• TASK
Nothing but the lines from the start of the records below through the line that has "prediction was right.**" should appear, each exactly as given.
*** Opening RECORD SET ***
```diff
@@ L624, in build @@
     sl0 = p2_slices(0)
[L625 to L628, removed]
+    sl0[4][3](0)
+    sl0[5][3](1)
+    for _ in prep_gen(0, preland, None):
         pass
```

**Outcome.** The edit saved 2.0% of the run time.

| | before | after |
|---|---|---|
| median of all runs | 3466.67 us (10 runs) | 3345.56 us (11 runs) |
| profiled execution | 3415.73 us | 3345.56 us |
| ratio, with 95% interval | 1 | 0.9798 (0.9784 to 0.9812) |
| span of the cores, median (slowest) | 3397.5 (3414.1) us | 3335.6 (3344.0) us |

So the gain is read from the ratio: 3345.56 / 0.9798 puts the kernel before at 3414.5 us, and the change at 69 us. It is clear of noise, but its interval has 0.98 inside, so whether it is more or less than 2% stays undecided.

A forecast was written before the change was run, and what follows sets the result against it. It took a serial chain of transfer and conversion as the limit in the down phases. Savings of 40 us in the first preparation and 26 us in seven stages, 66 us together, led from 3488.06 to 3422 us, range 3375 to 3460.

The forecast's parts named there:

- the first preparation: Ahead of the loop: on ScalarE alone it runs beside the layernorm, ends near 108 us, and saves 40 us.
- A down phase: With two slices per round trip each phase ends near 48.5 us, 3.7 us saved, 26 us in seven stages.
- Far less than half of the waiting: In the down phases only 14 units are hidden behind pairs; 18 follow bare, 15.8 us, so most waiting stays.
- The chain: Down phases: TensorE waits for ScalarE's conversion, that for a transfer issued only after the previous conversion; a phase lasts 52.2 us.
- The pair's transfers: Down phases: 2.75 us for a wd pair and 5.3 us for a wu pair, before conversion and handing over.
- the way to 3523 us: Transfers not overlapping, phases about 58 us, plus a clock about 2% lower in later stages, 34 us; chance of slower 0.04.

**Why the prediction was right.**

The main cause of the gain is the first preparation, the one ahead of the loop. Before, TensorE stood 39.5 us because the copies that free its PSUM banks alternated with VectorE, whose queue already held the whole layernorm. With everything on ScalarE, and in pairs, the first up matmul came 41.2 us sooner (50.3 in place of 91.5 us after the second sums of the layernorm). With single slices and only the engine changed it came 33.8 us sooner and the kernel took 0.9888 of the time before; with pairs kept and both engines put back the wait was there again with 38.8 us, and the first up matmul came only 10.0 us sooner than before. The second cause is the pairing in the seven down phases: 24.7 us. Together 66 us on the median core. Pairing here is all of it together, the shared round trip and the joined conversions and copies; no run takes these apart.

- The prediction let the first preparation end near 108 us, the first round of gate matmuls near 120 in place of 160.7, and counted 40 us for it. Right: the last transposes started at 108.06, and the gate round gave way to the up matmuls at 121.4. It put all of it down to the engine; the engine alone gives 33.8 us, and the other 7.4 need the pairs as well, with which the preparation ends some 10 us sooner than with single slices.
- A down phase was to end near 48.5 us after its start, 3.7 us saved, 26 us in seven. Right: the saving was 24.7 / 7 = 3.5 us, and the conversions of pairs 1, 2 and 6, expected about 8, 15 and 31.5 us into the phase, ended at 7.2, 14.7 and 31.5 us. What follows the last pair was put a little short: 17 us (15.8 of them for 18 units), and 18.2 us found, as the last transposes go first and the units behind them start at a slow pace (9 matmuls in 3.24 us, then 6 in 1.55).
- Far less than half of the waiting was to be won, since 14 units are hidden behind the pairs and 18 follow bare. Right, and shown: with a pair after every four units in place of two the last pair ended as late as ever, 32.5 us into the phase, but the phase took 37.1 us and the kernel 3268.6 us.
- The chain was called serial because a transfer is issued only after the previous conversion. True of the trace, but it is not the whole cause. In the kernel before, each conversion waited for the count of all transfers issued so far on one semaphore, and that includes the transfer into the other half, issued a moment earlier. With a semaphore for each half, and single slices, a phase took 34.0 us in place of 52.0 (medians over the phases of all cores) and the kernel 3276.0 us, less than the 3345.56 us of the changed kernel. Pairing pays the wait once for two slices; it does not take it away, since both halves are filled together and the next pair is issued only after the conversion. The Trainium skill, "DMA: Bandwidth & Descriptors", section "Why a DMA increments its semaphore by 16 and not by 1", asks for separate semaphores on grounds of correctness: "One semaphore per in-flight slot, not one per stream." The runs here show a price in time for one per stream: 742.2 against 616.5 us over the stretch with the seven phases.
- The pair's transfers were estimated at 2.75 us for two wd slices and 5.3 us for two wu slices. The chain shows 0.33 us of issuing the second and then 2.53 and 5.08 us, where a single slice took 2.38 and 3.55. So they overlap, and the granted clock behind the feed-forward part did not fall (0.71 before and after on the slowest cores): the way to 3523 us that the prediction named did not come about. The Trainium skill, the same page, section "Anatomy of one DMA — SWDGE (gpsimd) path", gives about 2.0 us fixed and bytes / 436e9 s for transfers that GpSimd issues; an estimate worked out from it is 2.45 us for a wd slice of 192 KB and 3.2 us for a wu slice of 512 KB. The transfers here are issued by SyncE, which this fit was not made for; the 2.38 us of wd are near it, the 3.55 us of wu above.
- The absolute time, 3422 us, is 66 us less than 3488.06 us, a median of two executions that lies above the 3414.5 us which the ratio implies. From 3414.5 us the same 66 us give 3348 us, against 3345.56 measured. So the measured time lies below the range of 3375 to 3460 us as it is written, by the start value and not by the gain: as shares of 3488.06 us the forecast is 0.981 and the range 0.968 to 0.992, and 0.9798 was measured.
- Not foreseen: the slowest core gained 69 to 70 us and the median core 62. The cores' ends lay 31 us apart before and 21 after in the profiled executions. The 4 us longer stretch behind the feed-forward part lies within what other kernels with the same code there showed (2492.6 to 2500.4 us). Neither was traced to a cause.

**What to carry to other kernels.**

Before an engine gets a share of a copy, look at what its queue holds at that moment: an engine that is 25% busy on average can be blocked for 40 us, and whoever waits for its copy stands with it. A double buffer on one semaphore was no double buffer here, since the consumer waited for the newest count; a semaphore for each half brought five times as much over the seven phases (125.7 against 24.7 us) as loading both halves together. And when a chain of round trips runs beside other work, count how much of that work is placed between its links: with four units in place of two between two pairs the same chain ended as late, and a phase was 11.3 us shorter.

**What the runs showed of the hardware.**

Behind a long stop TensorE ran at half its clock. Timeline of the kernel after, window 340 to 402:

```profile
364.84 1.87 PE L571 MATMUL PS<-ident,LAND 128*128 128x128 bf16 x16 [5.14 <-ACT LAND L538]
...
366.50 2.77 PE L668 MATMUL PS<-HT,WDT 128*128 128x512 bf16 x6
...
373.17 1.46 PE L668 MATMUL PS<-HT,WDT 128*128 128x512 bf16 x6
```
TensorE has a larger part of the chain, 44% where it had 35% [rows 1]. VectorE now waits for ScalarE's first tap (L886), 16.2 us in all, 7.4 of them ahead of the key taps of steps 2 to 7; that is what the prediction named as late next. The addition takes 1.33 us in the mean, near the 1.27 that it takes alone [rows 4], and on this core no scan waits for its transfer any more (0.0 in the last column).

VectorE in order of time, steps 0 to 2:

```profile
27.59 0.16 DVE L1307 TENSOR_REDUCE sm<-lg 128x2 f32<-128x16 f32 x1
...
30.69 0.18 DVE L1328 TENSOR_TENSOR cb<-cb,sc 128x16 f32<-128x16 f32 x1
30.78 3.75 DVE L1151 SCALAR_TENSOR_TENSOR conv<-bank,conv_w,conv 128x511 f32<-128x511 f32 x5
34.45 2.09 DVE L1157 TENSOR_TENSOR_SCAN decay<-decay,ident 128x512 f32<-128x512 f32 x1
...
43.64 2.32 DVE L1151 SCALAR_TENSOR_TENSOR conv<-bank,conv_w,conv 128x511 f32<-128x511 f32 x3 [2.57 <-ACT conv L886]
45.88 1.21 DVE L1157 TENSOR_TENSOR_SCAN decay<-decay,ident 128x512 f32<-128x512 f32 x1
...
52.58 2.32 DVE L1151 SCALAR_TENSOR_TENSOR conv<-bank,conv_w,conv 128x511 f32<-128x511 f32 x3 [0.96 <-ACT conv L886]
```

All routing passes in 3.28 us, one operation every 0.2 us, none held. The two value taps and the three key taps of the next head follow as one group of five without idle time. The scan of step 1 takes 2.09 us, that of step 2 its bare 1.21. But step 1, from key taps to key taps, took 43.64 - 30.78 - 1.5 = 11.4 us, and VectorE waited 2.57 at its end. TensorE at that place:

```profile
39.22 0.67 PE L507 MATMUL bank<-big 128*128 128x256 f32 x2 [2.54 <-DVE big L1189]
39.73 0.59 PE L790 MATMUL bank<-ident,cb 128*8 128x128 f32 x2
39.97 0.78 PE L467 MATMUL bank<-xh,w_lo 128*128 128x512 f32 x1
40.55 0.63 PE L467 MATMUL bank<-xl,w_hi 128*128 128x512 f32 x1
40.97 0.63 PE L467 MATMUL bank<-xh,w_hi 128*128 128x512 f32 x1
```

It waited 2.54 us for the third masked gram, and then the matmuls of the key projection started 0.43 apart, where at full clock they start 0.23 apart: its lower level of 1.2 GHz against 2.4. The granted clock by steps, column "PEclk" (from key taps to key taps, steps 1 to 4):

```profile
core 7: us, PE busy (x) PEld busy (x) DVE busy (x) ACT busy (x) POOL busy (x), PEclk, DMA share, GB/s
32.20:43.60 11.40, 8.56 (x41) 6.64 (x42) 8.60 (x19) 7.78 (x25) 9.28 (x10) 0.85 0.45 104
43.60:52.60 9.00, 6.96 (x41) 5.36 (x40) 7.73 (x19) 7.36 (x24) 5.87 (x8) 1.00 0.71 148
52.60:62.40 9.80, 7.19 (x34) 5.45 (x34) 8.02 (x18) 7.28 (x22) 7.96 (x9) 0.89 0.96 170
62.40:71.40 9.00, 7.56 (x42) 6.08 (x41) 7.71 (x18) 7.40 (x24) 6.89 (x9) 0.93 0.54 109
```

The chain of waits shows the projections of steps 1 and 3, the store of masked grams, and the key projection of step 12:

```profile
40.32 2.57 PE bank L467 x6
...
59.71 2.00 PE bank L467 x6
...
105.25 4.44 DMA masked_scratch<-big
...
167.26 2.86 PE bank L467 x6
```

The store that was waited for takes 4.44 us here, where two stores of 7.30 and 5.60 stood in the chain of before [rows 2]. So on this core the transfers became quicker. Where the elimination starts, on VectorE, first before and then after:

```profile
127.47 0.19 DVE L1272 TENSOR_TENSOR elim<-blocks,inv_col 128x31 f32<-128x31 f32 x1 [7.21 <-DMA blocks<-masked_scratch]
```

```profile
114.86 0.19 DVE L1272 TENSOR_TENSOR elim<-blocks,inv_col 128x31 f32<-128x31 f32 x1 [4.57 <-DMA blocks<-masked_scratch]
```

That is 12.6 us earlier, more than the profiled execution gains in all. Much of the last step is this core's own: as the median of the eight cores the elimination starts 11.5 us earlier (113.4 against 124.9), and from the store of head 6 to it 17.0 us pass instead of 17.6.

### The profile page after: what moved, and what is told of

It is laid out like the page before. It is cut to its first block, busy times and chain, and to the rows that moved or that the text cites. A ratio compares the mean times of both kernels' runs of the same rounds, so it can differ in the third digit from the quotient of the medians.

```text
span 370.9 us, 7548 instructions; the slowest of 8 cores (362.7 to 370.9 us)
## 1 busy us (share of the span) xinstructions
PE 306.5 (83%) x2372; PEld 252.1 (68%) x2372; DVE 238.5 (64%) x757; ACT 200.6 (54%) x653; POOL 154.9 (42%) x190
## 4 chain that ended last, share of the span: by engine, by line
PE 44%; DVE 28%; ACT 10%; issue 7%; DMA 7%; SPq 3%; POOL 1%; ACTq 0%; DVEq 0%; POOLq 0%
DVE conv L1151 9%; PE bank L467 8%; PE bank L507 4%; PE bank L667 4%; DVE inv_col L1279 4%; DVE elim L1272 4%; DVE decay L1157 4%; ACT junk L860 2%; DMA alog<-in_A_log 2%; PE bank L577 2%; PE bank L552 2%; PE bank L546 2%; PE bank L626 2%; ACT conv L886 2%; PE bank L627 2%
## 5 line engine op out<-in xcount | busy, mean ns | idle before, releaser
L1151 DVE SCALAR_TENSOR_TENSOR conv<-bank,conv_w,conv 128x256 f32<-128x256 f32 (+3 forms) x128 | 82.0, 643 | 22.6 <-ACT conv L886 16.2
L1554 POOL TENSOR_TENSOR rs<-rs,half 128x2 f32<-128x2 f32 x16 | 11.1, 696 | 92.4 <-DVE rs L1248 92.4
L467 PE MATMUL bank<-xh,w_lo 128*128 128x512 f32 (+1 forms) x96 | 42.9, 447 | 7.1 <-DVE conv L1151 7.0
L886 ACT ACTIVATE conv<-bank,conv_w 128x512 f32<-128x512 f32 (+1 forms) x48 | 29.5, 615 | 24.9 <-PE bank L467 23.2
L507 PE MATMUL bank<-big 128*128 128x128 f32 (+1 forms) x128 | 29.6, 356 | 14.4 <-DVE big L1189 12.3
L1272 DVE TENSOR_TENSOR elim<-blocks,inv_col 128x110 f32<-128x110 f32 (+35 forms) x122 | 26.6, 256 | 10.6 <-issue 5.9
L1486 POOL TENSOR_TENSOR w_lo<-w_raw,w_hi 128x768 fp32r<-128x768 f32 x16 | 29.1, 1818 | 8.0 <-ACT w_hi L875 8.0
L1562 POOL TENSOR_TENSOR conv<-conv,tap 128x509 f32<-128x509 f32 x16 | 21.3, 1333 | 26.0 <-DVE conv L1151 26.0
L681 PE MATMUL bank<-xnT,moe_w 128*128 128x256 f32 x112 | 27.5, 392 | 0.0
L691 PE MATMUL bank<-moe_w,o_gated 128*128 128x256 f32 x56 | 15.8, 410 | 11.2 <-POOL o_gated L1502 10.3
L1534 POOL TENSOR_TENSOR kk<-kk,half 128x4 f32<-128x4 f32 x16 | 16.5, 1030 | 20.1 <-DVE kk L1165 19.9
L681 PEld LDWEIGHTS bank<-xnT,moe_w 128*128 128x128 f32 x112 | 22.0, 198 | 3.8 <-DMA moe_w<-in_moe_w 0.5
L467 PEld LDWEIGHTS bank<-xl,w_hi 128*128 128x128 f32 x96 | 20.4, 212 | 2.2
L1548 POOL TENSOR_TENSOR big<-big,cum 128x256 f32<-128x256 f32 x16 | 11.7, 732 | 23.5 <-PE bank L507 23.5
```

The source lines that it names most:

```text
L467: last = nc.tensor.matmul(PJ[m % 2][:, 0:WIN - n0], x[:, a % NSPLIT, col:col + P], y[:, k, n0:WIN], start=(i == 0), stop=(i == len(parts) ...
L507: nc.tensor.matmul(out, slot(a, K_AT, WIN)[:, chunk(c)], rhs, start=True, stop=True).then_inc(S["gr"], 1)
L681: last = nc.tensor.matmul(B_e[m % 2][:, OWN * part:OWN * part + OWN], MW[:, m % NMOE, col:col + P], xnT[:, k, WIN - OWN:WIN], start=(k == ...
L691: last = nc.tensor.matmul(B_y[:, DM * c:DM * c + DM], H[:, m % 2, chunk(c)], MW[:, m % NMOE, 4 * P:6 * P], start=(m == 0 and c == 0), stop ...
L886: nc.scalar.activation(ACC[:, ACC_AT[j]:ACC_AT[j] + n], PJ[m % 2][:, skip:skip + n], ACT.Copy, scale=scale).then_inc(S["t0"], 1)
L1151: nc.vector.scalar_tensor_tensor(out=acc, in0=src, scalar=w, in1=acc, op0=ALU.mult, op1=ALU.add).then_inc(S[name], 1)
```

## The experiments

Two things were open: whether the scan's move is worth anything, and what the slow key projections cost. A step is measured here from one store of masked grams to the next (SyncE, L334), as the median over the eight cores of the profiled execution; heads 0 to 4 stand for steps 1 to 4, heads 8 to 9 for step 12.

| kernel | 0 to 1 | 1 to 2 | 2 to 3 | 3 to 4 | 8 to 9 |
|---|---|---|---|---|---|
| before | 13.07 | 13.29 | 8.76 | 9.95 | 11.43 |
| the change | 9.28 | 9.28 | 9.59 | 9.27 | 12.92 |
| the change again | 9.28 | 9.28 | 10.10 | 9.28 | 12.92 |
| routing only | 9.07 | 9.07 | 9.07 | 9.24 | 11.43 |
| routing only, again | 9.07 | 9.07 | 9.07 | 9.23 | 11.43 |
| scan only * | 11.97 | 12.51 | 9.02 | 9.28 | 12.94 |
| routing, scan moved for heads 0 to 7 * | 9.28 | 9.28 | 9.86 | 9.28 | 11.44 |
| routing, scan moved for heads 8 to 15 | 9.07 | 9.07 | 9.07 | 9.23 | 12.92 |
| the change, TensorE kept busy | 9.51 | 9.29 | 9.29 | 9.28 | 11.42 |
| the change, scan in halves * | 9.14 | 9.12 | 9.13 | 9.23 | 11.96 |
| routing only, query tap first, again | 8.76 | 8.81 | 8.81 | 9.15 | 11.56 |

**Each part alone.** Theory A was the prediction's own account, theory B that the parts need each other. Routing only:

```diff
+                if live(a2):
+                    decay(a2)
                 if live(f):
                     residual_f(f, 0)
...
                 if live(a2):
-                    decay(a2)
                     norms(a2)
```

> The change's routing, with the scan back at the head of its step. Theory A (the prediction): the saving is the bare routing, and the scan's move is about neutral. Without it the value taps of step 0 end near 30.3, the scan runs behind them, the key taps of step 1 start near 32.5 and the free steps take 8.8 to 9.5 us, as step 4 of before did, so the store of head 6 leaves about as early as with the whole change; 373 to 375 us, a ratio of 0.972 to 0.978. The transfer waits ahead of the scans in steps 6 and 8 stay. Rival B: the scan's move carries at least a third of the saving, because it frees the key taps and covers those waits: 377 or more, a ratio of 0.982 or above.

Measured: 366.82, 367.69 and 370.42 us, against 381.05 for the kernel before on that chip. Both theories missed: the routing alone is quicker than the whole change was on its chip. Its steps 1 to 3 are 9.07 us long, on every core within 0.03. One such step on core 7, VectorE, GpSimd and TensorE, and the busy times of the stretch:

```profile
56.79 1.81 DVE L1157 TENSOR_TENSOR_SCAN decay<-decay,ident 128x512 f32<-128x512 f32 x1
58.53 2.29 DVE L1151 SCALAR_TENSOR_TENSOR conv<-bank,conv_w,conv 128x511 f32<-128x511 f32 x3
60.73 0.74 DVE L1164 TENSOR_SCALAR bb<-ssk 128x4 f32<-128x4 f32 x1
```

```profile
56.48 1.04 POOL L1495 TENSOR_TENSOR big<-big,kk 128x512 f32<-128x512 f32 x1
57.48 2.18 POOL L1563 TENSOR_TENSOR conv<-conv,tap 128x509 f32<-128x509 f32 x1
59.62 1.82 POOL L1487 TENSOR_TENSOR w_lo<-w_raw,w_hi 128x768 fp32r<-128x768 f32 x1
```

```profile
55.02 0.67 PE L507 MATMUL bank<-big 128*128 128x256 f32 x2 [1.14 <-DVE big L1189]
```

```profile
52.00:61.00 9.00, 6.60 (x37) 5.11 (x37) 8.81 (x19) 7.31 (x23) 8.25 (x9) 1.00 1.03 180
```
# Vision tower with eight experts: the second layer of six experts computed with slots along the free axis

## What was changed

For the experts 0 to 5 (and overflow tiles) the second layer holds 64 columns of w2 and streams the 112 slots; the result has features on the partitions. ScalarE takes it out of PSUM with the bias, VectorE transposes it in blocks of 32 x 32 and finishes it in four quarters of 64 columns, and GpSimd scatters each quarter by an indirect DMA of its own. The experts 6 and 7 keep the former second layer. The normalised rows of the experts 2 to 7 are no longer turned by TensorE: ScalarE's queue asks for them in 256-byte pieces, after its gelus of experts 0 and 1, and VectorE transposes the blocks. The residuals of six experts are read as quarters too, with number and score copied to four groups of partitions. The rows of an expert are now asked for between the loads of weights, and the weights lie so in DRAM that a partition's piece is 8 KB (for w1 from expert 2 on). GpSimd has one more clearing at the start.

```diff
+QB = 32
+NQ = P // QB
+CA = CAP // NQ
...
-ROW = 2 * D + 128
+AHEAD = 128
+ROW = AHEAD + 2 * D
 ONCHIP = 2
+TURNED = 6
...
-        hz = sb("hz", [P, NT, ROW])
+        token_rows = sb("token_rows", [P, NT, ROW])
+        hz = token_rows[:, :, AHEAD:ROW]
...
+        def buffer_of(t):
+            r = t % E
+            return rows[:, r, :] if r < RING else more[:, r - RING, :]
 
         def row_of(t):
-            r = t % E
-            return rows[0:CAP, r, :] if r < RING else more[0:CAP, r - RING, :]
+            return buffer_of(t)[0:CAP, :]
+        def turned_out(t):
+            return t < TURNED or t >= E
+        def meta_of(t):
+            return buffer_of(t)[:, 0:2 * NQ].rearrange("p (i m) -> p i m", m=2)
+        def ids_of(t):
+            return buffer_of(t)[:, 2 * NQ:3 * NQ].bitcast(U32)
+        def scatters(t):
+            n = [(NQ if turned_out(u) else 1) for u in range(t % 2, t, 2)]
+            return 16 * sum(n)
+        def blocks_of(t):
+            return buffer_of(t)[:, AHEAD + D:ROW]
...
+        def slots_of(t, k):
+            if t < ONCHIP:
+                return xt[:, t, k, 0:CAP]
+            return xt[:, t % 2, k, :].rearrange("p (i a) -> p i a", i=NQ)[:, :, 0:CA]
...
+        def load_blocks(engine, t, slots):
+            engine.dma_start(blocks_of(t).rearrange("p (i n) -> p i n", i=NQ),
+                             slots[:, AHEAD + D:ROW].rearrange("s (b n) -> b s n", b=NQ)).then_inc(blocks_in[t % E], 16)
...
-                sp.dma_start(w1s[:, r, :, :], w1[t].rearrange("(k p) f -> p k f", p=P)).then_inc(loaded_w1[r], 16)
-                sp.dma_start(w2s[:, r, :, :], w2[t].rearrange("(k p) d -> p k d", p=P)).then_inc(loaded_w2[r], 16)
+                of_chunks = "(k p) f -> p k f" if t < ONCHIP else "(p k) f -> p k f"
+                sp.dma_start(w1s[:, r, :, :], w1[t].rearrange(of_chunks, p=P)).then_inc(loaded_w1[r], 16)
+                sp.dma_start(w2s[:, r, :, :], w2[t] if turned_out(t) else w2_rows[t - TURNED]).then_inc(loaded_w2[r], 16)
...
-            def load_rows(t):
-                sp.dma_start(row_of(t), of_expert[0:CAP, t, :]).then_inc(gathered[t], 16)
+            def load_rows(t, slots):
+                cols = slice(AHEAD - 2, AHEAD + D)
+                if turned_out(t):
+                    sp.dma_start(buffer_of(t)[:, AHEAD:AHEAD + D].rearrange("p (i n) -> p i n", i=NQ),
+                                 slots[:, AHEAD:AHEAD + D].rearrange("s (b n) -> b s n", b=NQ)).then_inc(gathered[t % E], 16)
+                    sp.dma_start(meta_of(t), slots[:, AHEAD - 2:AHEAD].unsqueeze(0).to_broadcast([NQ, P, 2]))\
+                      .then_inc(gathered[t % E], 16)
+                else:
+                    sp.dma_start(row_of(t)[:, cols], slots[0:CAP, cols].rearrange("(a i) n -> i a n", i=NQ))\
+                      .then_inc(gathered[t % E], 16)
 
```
*** Closing RECORD SET ***
• PROBLEM SOLUTION
```diff
@@ L624, in build @@
     sl0 = p2_slices(0)
[L625 to L628, removed]
+    sl0[4][3](0)
+    sl0[5][3](1)
+    for _ in prep_gen(0, preland, None):
         pass
```

**Outcome.** The edit saved 2.0% of the run time.

| | before | after |
|---|---|---|
| median of all runs | 3466.67 us (10 runs) | 3345.56 us (11 runs) |
| profiled execution | 3415.73 us | 3345.56 us |
| ratio, with 95% interval | 1 | 0.9798 (0.9784 to 0.9812) |
| span of the cores, median (slowest) | 3397.5 (3414.1) us | 3335.6 (3344.0) us |

So the gain is read from the ratio: 3345.56 / 0.9798 puts the kernel before at 3414.5 us, and the change at 69 us. It is clear of noise, but its interval has 0.98 inside, so whether it is more or less than 2% stays undecided.

A forecast was written before the change was run, and what follows sets the result against it. It took a serial chain of transfer and conversion as the limit in the down phases. Savings of 40 us in the first preparation and 26 us in seven stages, 66 us together, led from 3488.06 to 3422 us, range 3375 to 3460.

The forecast's parts named there:

- the first preparation: Ahead of the loop: on ScalarE alone it runs beside the layernorm, ends near 108 us, and saves 40 us.
- A down phase: With two slices per round trip each phase ends near 48.5 us, 3.7 us saved, 26 us in seven stages.
- Far less than half of the waiting: In the down phases only 14 units are hidden behind pairs; 18 follow bare, 15.8 us, so most waiting stays.
- The chain: Down phases: TensorE waits for ScalarE's conversion, that for a transfer issued only after the previous conversion; a phase lasts 52.2 us.
- The pair's transfers: Down phases: 2.75 us for a wd pair and 5.3 us for a wu pair, before conversion and handing over.
- the way to 3523 us: Transfers not overlapping, phases about 58 us, plus a clock about 2% lower in later stages, 34 us; chance of slower 0.04.

**Why the prediction was right.**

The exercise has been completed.